Entrepreneurs have been coming to Silicon Valley to make money by making hardware and/or software. Then for a while people were funded to come and make IPOs-high-tech credentials were optional. Investors stopped checking whether clients could run a high-tech development project, and it turned out that many of them couldn't. Zillions of dollars were wasted while these elephants labored and brought forth nothing but the proceeds on used office furnishings. Other Web-age management had technical backgrounds but little business experience. Many found themselves running companies without having worked for one. It's easy to miss something when you start at the top.

The lore of software QA was often missing from NewTech companies. There are courses in software test now, but how many hotshot developers would ever take one? They wouldn't take relational databases or other non-sexy programming classes either, but they know the old crafts exist, and if they need a programmer who can do them, they know what questions to ask. But they don't know the technical requirements of software test. Developers believe they can do test themselves, but they don't want to be bothered with details. What do testers do but sit behind the wheel and watch for orange lights?-while they design the engine.

So software test was ready for NewTech, but NewTech wasn't ready to hire it. Instead, they started software test all over again, with green people sitting in front of browsers, trying to ad-hoc their systems out the door. But what worked for tiny, isolated PC apps can't work on multi-megabyte engines. Many defects in Web-apps don't even surface in the UI, and the ones that do are usually coming from distant processes, where back-end testing could pinpoint them and save hours of developers' time. Companies that haven't failed may still be floundering without the QA experience they need. And with spending so tight now-more tight than it is wise-managers may fail because their customers won't accept a badly tested product.

But if we're no longer blinded by newness, maybe we're ready to see the real technical and financial superiority of software development for the Web. Desktop client-server companies still have market share, but they're hurting. They're supporting multiple patched versions in the field, and their designs are bundles of old code that disintegrate further with every resource-hungry rev. And their mergers may make things worse, as they try to get incompatible apps to work together. The browser-based separation of UI from back-end processes is much cheaper to maintain, since teams can rev and test individual modules without re-architecting everything.

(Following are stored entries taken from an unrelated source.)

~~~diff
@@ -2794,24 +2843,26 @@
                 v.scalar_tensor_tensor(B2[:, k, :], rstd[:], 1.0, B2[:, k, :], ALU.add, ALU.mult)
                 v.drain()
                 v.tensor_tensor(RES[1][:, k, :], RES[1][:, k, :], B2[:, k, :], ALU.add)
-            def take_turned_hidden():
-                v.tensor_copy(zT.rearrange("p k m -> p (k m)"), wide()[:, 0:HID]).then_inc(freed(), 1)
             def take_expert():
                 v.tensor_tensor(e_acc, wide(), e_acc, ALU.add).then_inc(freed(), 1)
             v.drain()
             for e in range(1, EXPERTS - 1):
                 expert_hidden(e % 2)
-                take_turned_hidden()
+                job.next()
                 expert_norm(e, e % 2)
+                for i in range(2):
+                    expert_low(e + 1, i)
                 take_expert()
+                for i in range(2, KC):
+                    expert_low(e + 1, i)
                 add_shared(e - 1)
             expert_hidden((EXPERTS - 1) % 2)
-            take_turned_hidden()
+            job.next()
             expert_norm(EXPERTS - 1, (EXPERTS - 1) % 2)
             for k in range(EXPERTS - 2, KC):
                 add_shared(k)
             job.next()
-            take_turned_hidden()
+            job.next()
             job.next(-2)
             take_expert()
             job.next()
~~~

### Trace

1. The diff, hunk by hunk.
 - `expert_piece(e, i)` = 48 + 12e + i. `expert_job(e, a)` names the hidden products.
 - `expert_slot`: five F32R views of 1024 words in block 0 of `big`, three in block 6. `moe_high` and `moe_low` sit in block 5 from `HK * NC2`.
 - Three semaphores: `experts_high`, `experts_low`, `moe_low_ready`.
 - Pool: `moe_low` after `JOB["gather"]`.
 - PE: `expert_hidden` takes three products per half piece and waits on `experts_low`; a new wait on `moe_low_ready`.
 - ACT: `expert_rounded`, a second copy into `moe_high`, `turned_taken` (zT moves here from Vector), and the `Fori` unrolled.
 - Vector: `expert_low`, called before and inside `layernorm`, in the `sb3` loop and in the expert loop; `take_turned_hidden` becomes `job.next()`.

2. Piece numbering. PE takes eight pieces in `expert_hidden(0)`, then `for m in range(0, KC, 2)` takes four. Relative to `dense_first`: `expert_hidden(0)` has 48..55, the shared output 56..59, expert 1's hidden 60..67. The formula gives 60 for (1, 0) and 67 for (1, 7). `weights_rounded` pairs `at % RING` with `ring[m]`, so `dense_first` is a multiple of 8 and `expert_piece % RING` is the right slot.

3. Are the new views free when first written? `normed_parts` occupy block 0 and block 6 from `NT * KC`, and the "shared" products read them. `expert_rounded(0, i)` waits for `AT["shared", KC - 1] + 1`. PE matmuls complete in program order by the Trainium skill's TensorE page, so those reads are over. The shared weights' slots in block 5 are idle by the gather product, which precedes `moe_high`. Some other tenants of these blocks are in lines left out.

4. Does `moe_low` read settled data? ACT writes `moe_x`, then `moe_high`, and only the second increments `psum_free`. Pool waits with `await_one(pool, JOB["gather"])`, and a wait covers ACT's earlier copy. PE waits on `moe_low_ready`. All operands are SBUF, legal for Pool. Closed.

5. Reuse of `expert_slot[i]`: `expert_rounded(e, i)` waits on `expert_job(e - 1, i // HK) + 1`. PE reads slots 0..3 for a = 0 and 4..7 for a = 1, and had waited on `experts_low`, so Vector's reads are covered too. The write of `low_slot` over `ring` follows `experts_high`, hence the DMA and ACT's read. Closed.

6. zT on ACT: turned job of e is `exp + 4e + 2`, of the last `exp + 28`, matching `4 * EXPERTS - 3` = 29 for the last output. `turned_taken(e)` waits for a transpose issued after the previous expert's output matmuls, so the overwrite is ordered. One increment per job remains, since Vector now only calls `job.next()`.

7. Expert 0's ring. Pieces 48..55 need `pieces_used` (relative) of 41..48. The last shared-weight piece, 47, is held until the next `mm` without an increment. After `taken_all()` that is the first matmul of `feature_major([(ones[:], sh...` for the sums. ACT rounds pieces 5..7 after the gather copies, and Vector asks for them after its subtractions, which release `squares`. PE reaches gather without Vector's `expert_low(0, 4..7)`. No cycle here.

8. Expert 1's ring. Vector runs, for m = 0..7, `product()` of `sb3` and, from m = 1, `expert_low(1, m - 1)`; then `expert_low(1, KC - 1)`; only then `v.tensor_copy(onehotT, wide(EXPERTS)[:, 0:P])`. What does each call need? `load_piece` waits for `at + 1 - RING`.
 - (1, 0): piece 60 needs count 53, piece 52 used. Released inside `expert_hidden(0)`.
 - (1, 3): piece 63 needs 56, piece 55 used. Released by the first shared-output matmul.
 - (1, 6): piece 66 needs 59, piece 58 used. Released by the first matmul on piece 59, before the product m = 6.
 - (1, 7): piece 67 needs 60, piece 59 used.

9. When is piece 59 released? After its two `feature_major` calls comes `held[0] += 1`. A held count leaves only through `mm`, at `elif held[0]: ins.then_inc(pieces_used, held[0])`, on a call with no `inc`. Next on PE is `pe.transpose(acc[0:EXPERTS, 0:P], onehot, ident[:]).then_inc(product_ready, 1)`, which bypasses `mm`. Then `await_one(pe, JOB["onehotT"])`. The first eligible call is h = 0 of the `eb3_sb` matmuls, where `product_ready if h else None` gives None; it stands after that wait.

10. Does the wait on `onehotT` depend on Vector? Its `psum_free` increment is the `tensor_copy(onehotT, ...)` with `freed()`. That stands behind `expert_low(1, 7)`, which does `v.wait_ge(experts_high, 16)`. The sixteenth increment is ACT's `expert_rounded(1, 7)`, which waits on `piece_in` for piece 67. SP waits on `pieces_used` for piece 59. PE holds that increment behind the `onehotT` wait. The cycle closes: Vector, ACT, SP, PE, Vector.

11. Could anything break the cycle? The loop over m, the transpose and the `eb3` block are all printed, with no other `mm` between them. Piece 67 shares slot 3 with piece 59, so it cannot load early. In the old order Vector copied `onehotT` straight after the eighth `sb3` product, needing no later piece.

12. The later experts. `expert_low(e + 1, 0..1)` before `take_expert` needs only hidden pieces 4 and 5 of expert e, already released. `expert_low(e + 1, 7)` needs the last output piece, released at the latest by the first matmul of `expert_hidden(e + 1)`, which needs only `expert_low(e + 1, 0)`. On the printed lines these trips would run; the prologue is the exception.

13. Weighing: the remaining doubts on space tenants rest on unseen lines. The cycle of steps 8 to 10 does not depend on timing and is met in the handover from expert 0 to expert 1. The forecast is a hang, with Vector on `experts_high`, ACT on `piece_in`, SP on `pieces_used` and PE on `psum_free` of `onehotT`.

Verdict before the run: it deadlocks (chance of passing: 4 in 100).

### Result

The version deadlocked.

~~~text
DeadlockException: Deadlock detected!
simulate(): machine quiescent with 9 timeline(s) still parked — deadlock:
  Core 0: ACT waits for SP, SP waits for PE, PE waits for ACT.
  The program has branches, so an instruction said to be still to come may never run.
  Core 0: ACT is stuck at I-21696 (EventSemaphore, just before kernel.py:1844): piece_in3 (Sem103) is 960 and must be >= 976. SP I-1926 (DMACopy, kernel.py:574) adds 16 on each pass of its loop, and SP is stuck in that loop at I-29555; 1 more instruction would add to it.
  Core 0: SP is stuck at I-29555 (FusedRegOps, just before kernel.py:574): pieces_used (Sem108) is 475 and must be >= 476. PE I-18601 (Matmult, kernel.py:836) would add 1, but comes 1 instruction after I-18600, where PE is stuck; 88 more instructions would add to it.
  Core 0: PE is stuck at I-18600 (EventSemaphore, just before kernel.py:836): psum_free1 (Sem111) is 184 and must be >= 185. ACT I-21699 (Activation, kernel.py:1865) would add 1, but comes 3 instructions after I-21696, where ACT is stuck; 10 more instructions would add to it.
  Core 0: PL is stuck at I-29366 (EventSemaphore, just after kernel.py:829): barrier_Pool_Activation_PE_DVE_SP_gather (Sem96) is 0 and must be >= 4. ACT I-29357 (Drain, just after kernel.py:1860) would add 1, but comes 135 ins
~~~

Development like this could make richer long-term payoffs for investors, if not as something new, then as an advance on what went before. But this can't happen in companies where everybody is too new to meet their technical goals effectively. What could have been a scaffolding became a bubble of baseless IPOs that floated away and popped. Age discrimination is illegal, but it's non-competitive as well. Let's mix the generations from now on.